L’Escalade vue par Ferdinand Hodler
Durant les premières années genevoises, la vie est dure: «J’avais si faim que je trempais mon pain sec dans l’eau des fontaines», disait Hodler évoquant la misère de cette époque-là. Pour vivre, il participe aux concours qui fleurissent dans ce dernier quart du XIXe siècle et remporte une dizaine de prix. À peine de quoi payer ses toiles et ses couleurs. En 1886, il peint cette Mère Royaume sur son âne, qui fait partie d’un cycle de peintures destiné à la
Taverne du Crocodile alors située rue du Rhône.
C’est là que le jeune homme prend – à crédit – son unique repas quotidien. Son ami Marc Odier, quincailler piqué de peinture et longtemps son seul élève, est chargé de négocier avec le propriétaire de l’établissement. Dans une lettre, Hodler lui dit: «Demande-lui 1200 francs, puis 1000 francs, puis 800 francs, puis 700 francs, puis 600 francs, puis 500 francs, et puis merde!». On ne connaît pas le résultat de la négociation. Des années après, devenu célèbre, Hodler se fit payer très grassement l’apposition de sa signature sur ses peintures revendues au prix fort…

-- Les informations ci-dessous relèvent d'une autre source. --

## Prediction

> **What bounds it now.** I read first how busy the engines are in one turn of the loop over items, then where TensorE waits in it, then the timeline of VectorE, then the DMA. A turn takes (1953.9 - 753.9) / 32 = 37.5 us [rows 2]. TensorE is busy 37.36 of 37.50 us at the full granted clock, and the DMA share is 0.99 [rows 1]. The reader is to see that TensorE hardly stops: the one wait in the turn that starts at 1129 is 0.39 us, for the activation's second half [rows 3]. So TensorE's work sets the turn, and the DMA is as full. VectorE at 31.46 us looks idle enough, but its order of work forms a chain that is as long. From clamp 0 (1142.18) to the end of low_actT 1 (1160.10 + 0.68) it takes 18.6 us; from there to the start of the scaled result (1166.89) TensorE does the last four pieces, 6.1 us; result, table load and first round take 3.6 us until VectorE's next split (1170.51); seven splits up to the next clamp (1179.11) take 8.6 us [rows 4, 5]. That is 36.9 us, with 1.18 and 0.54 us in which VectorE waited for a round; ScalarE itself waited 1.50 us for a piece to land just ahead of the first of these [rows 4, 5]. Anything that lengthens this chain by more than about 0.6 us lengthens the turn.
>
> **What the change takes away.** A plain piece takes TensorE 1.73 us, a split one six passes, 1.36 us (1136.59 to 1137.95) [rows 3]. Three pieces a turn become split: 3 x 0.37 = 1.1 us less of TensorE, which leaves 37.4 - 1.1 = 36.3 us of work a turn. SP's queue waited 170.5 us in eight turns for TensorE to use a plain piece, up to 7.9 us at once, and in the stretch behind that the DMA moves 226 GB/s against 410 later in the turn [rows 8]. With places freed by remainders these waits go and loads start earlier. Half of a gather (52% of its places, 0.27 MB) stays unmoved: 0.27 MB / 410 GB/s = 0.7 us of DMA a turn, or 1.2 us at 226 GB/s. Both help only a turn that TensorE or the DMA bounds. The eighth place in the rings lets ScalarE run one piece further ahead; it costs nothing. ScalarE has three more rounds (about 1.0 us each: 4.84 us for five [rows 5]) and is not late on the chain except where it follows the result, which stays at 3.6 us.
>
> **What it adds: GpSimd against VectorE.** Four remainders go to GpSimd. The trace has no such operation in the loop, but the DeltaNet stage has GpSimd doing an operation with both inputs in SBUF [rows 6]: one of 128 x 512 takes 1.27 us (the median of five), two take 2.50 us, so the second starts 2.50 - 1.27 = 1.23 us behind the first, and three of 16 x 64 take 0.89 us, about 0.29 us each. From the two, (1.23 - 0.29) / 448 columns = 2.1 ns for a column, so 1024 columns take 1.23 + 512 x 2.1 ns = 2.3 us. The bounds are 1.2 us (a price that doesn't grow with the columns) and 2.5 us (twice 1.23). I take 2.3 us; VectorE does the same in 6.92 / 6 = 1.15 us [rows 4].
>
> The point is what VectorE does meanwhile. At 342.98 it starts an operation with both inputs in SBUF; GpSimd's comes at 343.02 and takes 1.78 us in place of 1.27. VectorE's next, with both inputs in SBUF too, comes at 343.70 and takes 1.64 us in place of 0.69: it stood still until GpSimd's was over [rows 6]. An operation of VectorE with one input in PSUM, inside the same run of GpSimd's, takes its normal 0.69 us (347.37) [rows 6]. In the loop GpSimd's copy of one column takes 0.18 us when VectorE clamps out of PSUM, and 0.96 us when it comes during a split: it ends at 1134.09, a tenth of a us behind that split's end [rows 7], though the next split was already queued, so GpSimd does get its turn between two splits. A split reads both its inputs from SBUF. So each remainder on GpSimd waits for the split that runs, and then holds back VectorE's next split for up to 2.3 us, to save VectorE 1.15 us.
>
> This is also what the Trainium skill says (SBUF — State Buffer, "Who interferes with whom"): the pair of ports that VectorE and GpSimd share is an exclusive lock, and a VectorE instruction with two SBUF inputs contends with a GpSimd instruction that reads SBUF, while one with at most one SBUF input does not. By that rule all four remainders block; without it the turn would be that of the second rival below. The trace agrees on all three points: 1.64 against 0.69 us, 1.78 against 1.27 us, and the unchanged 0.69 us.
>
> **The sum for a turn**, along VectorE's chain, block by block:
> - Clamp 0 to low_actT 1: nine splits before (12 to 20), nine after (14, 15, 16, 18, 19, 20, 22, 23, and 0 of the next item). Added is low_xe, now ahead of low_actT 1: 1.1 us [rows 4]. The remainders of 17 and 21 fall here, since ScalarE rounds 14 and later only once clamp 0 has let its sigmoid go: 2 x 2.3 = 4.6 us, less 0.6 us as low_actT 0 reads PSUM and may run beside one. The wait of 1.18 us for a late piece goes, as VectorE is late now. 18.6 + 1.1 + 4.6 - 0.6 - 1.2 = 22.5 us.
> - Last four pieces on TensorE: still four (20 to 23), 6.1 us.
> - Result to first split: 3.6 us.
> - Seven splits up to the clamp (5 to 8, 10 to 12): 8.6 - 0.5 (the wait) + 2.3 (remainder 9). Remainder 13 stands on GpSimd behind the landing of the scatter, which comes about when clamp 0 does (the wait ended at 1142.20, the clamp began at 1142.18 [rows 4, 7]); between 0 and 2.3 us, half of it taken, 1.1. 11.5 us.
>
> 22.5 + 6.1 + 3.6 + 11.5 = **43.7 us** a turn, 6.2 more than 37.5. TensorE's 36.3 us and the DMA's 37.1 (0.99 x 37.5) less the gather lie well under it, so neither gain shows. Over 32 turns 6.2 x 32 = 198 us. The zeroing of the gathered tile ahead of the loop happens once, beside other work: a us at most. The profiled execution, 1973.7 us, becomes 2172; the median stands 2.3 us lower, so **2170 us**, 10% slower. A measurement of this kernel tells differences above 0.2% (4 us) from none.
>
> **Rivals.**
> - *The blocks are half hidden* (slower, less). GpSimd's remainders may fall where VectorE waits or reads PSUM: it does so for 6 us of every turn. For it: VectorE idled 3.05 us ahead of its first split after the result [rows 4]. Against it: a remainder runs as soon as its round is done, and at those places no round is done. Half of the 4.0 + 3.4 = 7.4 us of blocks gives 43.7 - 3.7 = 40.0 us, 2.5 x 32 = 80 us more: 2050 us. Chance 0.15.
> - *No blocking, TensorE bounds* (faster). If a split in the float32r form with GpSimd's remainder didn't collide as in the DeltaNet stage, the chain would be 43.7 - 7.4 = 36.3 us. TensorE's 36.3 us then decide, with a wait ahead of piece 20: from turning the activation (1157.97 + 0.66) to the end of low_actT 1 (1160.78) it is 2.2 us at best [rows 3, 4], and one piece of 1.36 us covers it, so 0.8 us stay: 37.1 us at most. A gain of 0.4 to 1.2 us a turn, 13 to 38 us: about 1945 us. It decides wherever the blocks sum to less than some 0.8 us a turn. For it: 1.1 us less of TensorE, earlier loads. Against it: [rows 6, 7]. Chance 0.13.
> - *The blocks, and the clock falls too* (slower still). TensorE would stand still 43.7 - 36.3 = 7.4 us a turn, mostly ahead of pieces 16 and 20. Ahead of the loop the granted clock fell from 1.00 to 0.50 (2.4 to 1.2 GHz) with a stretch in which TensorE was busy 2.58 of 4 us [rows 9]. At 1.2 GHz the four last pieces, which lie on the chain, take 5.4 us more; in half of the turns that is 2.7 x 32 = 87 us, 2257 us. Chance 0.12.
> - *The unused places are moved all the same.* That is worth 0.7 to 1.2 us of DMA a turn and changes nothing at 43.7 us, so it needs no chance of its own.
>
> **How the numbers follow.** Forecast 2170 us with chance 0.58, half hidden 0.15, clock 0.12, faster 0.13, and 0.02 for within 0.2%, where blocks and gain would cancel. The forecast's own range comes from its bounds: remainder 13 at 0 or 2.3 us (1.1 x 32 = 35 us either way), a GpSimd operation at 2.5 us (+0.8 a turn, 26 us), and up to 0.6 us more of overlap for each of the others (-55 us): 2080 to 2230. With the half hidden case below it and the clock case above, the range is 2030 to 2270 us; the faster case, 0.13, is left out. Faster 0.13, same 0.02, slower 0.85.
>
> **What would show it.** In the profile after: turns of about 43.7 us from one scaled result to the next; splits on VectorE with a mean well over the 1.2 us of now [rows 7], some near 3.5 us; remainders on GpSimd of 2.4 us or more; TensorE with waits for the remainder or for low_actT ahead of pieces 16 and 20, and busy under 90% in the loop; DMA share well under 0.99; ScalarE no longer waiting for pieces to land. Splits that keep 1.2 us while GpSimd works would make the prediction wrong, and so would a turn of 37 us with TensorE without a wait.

Jeune canton, Genève s’attache durant le XIXe siècle à devenir suisse non sans éprouver le besoin, par réaction, de cultiver son identité propre. À la fin des années 1860 et au début des années 1870, au moment de l’arrivée de Hodler à Genève, se mettent sur pied les premiers cortèges commémorant l’Escalade – tentative avortée de la prise de Genève par les Savoyards en 1602 – qui tiennent plus de la mascarade que de la reconstitution historique. Les témoignages concordent toutefois pour dire que la Mère Royaume est juchée sur un baudet, précédée par sa marmite portée par un autre personnage.

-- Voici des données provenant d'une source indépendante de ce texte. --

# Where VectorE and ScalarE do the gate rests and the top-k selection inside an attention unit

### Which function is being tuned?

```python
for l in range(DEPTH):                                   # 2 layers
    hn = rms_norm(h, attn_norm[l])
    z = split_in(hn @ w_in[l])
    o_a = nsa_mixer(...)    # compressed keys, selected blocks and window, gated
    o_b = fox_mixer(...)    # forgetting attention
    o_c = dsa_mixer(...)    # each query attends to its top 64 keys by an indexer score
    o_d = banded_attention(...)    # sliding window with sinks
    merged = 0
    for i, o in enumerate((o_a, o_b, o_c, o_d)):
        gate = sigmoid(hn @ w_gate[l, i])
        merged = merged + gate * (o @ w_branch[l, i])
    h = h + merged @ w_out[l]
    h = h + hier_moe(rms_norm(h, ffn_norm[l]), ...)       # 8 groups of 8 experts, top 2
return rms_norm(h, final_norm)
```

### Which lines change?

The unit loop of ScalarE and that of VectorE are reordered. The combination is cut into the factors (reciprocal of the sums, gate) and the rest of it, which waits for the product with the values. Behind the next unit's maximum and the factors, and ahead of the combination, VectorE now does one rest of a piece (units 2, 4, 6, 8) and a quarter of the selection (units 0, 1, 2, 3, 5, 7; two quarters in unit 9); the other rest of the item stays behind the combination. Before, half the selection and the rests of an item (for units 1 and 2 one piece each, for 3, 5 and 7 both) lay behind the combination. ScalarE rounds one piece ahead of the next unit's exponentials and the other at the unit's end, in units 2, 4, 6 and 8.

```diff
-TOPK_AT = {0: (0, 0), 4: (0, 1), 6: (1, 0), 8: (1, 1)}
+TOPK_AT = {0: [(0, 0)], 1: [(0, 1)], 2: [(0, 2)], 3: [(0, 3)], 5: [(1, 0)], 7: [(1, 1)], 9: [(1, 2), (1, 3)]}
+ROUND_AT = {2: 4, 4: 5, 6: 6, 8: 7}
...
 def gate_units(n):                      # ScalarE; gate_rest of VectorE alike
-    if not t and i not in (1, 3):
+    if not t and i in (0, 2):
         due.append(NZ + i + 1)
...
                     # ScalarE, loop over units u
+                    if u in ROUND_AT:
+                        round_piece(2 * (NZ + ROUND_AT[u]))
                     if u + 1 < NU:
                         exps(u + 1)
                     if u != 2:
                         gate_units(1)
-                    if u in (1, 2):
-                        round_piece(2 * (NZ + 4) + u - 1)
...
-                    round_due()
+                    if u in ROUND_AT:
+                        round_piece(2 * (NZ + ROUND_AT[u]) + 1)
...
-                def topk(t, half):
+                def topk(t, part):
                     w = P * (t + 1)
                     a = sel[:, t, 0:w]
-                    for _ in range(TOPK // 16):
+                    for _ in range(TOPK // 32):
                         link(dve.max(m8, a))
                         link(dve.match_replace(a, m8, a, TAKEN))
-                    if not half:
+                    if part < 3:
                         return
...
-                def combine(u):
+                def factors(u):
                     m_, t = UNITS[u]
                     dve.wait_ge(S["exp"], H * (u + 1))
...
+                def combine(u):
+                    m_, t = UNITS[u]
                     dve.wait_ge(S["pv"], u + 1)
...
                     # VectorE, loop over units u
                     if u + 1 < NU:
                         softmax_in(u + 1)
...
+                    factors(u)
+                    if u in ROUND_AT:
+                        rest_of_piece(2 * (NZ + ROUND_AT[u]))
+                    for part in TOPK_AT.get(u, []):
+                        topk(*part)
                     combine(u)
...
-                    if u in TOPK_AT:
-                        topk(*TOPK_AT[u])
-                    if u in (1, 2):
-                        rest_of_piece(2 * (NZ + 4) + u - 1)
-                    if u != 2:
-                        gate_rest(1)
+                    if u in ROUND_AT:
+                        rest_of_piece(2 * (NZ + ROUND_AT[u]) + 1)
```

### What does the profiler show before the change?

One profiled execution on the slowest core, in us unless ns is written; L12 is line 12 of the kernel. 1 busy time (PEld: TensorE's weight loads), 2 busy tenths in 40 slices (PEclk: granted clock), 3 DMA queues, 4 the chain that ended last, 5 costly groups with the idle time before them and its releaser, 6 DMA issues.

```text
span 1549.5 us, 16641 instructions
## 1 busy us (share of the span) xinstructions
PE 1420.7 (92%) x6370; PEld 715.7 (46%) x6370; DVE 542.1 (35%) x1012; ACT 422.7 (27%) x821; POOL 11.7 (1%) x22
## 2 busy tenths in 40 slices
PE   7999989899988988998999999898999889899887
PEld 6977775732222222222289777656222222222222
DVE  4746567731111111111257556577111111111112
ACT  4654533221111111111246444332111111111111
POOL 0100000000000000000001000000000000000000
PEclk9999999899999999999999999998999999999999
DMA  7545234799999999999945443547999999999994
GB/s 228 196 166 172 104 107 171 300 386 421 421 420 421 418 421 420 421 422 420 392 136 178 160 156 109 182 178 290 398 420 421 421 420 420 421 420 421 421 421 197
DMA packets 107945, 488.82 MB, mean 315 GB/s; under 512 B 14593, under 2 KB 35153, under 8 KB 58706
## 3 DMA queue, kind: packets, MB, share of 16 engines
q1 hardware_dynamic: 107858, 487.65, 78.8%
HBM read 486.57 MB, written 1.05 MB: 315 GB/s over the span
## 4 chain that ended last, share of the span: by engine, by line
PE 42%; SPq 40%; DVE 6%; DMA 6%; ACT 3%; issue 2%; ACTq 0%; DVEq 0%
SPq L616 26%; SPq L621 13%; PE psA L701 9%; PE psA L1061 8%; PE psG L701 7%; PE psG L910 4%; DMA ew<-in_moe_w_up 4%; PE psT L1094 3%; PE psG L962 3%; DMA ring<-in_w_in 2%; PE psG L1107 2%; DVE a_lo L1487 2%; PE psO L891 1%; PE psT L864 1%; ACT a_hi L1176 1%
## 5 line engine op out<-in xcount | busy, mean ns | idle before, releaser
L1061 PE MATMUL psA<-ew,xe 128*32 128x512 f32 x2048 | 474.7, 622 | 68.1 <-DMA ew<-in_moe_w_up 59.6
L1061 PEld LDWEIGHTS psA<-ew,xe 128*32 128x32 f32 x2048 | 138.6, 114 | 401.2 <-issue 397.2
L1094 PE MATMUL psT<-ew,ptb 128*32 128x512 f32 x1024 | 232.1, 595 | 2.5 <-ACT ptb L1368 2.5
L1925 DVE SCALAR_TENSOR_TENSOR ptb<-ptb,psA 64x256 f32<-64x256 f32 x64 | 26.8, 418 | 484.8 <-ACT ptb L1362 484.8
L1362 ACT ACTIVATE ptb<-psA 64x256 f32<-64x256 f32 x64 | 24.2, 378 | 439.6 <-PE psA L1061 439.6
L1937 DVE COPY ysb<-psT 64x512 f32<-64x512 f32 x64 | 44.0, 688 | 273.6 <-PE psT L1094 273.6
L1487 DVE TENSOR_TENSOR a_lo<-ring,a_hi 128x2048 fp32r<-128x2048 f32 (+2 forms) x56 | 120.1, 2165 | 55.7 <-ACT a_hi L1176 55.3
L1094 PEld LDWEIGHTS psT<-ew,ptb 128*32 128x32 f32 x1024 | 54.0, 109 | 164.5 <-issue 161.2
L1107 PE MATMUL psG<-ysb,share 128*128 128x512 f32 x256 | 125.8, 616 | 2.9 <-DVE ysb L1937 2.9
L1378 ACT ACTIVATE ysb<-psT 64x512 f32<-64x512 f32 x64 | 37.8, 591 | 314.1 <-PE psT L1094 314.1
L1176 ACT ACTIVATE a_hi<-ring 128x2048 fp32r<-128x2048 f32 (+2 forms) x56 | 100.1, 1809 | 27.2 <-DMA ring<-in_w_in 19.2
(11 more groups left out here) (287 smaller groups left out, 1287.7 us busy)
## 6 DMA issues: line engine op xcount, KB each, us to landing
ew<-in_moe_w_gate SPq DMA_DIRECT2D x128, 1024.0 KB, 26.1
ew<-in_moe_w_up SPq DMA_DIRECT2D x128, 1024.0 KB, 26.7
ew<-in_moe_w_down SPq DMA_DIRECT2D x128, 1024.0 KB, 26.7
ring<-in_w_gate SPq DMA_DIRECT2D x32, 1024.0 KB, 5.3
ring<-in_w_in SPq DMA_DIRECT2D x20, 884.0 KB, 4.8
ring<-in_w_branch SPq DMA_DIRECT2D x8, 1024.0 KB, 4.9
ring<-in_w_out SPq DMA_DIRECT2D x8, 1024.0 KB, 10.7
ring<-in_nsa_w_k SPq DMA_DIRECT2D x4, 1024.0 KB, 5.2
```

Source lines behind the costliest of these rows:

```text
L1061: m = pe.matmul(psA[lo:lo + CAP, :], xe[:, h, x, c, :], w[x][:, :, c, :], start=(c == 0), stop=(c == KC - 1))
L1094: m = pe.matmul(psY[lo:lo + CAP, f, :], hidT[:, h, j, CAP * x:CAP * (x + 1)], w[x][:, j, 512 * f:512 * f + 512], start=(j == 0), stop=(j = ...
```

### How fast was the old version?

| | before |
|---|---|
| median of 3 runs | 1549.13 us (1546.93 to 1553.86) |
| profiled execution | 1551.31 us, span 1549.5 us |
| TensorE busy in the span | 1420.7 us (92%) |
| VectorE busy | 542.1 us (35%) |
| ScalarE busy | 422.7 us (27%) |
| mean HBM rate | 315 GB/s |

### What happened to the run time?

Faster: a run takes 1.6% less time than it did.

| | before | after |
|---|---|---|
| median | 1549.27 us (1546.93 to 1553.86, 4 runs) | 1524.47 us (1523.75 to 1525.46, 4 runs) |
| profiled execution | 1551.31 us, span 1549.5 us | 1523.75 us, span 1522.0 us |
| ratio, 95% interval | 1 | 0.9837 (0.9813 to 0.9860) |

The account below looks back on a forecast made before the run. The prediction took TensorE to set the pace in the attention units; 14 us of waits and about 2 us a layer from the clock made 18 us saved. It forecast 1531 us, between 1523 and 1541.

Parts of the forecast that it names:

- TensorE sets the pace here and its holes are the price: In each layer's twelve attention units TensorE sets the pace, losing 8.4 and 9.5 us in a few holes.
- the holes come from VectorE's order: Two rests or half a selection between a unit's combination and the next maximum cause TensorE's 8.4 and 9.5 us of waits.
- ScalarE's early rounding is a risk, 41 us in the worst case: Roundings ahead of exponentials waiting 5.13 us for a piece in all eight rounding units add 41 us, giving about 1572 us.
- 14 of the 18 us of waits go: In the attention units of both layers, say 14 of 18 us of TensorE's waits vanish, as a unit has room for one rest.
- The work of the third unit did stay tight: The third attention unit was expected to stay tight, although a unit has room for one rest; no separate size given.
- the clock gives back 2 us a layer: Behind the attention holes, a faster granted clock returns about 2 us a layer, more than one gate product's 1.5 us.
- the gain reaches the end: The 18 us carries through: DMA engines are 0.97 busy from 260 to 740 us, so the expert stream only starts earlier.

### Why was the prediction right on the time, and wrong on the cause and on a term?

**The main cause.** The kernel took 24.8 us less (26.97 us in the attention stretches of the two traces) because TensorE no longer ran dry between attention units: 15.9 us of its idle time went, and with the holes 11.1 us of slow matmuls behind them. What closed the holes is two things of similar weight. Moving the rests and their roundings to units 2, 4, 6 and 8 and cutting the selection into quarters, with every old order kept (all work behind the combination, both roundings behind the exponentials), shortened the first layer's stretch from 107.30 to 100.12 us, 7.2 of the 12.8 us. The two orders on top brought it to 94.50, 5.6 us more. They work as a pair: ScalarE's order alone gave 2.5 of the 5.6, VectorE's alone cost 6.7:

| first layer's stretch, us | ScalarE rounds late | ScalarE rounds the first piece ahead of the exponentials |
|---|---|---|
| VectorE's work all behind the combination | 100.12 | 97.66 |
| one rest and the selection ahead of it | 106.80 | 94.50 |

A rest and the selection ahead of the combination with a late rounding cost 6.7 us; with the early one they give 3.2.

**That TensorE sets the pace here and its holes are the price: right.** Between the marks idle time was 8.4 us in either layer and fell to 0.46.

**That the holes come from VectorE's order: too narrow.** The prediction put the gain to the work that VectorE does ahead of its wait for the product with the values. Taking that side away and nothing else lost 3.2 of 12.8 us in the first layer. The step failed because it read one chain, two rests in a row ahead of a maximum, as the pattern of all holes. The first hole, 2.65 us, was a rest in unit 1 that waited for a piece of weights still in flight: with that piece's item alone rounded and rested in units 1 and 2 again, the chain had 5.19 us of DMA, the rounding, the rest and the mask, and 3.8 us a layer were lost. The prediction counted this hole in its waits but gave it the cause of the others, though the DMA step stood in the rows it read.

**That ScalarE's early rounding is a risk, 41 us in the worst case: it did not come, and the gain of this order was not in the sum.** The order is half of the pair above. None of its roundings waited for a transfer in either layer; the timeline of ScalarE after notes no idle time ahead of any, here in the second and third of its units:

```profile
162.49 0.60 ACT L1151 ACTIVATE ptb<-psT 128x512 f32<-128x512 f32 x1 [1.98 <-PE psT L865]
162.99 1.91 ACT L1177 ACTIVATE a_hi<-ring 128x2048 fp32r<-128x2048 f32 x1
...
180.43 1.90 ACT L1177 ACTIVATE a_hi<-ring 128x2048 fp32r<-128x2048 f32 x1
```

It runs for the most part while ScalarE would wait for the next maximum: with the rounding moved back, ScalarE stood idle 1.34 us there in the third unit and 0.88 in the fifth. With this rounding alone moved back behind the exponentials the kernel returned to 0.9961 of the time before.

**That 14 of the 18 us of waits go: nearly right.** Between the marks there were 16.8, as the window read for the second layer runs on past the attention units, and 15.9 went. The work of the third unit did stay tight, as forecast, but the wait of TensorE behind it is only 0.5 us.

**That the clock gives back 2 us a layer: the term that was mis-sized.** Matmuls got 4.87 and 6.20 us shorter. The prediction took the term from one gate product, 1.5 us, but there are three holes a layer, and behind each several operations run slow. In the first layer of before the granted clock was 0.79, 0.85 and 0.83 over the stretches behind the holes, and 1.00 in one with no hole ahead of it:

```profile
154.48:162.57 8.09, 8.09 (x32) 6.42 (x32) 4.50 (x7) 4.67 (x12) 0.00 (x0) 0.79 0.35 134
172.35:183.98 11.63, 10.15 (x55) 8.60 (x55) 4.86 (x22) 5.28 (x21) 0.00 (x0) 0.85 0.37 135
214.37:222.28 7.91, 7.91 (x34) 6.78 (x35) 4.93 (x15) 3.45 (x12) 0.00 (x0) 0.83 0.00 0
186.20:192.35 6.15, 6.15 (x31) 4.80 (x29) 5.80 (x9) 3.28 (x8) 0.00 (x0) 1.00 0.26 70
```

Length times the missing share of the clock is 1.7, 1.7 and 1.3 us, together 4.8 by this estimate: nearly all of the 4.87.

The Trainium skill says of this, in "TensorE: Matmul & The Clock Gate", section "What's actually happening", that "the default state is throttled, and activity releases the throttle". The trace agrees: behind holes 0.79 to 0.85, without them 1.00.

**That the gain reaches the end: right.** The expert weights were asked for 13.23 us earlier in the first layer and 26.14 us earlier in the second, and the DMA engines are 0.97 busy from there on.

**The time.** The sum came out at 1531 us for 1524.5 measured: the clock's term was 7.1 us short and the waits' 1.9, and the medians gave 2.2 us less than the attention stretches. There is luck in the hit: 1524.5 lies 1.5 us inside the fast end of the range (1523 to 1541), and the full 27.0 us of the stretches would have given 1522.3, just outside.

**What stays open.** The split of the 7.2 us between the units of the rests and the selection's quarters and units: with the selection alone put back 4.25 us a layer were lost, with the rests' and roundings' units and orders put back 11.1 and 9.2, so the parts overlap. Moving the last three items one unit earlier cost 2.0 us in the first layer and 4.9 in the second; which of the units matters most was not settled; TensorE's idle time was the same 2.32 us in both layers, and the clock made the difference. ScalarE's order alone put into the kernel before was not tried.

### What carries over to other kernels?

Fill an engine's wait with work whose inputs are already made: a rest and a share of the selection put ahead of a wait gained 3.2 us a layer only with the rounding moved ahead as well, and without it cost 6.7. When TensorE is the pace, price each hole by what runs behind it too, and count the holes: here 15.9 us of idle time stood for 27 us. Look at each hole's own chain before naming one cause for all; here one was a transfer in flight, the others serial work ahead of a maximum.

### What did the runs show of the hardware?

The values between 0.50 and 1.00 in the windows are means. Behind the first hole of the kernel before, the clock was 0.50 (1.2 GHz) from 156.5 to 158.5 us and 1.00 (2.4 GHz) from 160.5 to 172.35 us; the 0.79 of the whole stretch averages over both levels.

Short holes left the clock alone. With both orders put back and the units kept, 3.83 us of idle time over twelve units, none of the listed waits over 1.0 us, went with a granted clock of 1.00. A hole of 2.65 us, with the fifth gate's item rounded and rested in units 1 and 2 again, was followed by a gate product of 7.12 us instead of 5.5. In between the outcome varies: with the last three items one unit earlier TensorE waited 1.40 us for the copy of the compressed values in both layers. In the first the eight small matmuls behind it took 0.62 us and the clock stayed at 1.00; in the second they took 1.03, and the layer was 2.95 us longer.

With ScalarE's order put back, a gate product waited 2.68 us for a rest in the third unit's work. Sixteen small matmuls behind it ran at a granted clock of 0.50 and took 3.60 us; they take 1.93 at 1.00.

Aujourd’hui, sans le titre du tableau, on serait bien en peine d’en identifier le sujet. Sans son attribut identitaire, comment reconnaître la vieille au poing vigoureux qui coiffa un Savoyard? Vêtue comme une femme du peuple des années 1880, elle occupe la place du Molard, fermée en arrière-plan par un bâtiment à arcade démoli en 1871 et bordée de dômes disparus dans les années 1830. Hodler instille ainsi une ambiguïté chronologique tout en donnant un caractère très artificiel à la scène. La place est totalement vide, sans le moindre badaud, sans la moindre tête pointant à une fenêtre. Un décor de théâtre pour un personnage mythique. La mère d’Augustine Dupin sert ici de modèle. La maîtresse du peintre, habituée à poser pour lui, est trop jeune pour prêter ses traits à l’héroïque vieille dame.
Texte tiré de l’ouvrage Hodler, lignes de vie par Isabelle Burkhalter, série « Promenades », Musée d’art et d’histoire, 2018.